The film was still in the planning stage when Lucy took a break and traveled to Snowmass, Colorado. She had found a new retreat in the white-capped mountains, where she bought three condominiums, one on top of the other, for herself, the children, and any visitors who might drop in. Gary had no use for cold weather; golf was his game, not skiing. Lucy sometimes went there on her own, happy for a little solitude after so much family tsuris. However, in an extended celebration of the Christmas season, Gary was there early in January 1972, as were DeDe, Lucie, and Desi Jr. and Liza Minnelli. Lucy had begun to take up skiing. She had mastered stilts when one of the Lucy shows called for her to walk on them, and done somersaults on a wire in her fifties. To a natural athlete, what was the big deal about going downhill on a couple of boards? So what if she was sixty years old? In hindsight, Lucy’s insouciance seemed to have tempted fate, for as she was standing and talking, a female skier lost control and collided with her. There was the confusing sound of a snap, much louder to Lucy than to the onlookers, and she collapsed in agony. Her right leg had been broken in four places.
Medical help arrived almost immediately, and Desi
Jr., Liza, and Lucie followed the ambulance to the local hospital. Lucie remembered her mother screaming, “not from the pain, but because of the hundreds of people she thought would be thrown out of work because of her condition. She thought it was over.” “It” was not only Mame but Here’s Lucy and Lucille Ball Productions. Almost as soon as Lucy came out from under the anesthetic, depression set in. “I’ll never work again,” she was heard to say. “To hell with it. To hell with it all.” A few days later she changed her mind, ripping off the leg-length cast twice before she got something that allowed her more freedom of movement. “It was hell,” she remembered. Then she added philosophically: “Of course, things always happen to me like this. All my life it’s been arms legs arms legs arms legs.” Flown to Palm Springs for convalescence, she received Robert Fryer, producer of Mame. He guaranteed that she would not be replaced; preproduction of the movie would stop in its tracks until she had made a total recovery.

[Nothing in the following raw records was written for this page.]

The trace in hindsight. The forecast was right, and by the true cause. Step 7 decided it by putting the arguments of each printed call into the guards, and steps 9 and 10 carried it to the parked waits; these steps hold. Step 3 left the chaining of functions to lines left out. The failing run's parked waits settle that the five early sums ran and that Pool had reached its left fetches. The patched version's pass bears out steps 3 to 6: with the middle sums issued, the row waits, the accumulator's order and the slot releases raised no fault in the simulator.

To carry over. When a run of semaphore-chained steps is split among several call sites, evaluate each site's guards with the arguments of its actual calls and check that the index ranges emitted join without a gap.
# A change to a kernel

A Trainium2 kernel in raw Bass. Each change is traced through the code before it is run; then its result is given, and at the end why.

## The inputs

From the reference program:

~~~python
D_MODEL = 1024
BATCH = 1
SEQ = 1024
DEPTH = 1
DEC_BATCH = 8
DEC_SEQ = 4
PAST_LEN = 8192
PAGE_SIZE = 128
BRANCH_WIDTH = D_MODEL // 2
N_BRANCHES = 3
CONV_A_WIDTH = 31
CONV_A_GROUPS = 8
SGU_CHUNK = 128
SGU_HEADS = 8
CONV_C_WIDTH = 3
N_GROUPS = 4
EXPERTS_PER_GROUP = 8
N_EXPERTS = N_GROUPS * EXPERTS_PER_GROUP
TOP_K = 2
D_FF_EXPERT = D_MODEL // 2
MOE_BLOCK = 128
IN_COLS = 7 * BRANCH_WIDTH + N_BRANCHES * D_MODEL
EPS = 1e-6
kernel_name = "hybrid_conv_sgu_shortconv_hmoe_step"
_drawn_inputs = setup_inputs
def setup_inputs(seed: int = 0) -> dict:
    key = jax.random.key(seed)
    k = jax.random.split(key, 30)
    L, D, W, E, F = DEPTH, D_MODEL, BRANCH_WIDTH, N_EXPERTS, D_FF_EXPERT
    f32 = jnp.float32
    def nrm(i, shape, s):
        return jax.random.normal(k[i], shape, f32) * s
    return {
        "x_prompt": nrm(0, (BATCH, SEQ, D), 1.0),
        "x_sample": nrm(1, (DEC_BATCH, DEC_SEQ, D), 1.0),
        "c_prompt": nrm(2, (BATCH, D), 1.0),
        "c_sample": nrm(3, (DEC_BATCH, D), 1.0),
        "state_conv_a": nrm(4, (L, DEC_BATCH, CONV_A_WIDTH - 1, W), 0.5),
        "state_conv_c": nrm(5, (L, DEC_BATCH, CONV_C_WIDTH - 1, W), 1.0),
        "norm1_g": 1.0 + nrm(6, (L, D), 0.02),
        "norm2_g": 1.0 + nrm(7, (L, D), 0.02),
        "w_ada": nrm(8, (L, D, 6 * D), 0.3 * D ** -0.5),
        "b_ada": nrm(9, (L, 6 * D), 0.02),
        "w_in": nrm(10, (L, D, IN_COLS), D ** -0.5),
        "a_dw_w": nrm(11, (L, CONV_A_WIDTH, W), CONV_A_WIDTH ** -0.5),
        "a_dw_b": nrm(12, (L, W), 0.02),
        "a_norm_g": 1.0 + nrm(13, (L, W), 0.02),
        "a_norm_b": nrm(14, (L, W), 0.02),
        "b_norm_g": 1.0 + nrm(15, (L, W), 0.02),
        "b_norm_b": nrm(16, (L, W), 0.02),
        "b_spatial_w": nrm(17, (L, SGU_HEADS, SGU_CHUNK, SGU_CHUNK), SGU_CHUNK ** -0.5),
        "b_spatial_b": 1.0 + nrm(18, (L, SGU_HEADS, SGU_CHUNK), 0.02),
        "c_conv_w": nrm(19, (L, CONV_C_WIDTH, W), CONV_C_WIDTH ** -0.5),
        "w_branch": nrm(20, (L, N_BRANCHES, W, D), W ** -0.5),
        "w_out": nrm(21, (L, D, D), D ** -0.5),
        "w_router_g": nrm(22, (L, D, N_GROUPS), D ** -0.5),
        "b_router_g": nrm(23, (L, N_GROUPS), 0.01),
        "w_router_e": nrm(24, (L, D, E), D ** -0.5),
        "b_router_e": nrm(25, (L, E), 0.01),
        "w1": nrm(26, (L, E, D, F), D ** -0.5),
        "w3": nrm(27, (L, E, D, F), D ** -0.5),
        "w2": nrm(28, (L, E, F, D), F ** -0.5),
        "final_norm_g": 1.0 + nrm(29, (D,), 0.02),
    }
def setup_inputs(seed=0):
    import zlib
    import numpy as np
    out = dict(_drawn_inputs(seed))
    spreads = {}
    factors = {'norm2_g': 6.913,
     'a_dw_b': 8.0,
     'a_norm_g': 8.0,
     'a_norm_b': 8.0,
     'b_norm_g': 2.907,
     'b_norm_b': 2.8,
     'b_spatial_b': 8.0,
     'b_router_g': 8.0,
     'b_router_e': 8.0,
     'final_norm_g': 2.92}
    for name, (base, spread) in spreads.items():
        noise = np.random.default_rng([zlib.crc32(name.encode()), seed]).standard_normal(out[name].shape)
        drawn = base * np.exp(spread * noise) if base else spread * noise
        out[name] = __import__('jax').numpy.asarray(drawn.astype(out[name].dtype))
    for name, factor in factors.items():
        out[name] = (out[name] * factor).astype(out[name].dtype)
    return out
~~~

Here’s Lucy employees were astonished and gratified to find their president back in the saddle less than a month after the accident, filming the next episode. “For Mom,” Lucie said, “it was like doing Whose Life Is It Anyway?” That play concerned a paraplegic whose only moving part was his face. Lucy was luckier; the scripts, rewritten to accommodate her disability, put her in bed or in a wheelchair, where she could at least use her torso. As Geoffrey Mark Fidelman remarks in The Lucy Book, the accident turned out to be a plus for the series. It provided a continuity and focus previously absent from the program. Because Lucy was in a wheelchair or leg cast it would have been unseemly for her boss to yell at her, so the writers gave Gale Gordon a more agreeable persona. The former antagonists became emotional equals rather than simply boss and employee, and the Lucy character, at long last, was allowed to grow older. No one referred to her as a young lady anymore.
Desi’s show business career was not quite finished. “I was tired,” he claimed, “of seeing Ricardo Montalban and Fernando Lamas in all those Mexican roles.” He was also tired of being television’s forgotten man. And so he appeared in an episode of The Men from Shiloh, a Western series, some twenty-five pounds heavier but looking none the worse for his bouts with severe diverticulitis. He had sold his horse-breeding farm and now spent almost all his leisure hours fishing in Mexico or relaxing on the grounds of his Del Mar house. If no new money was coming in, he had plans to produce several new series. And perhaps he would do some more acting now that he had gotten his feet wet again. Lucy wasn’t the only one with talent, the networks were continually reminded.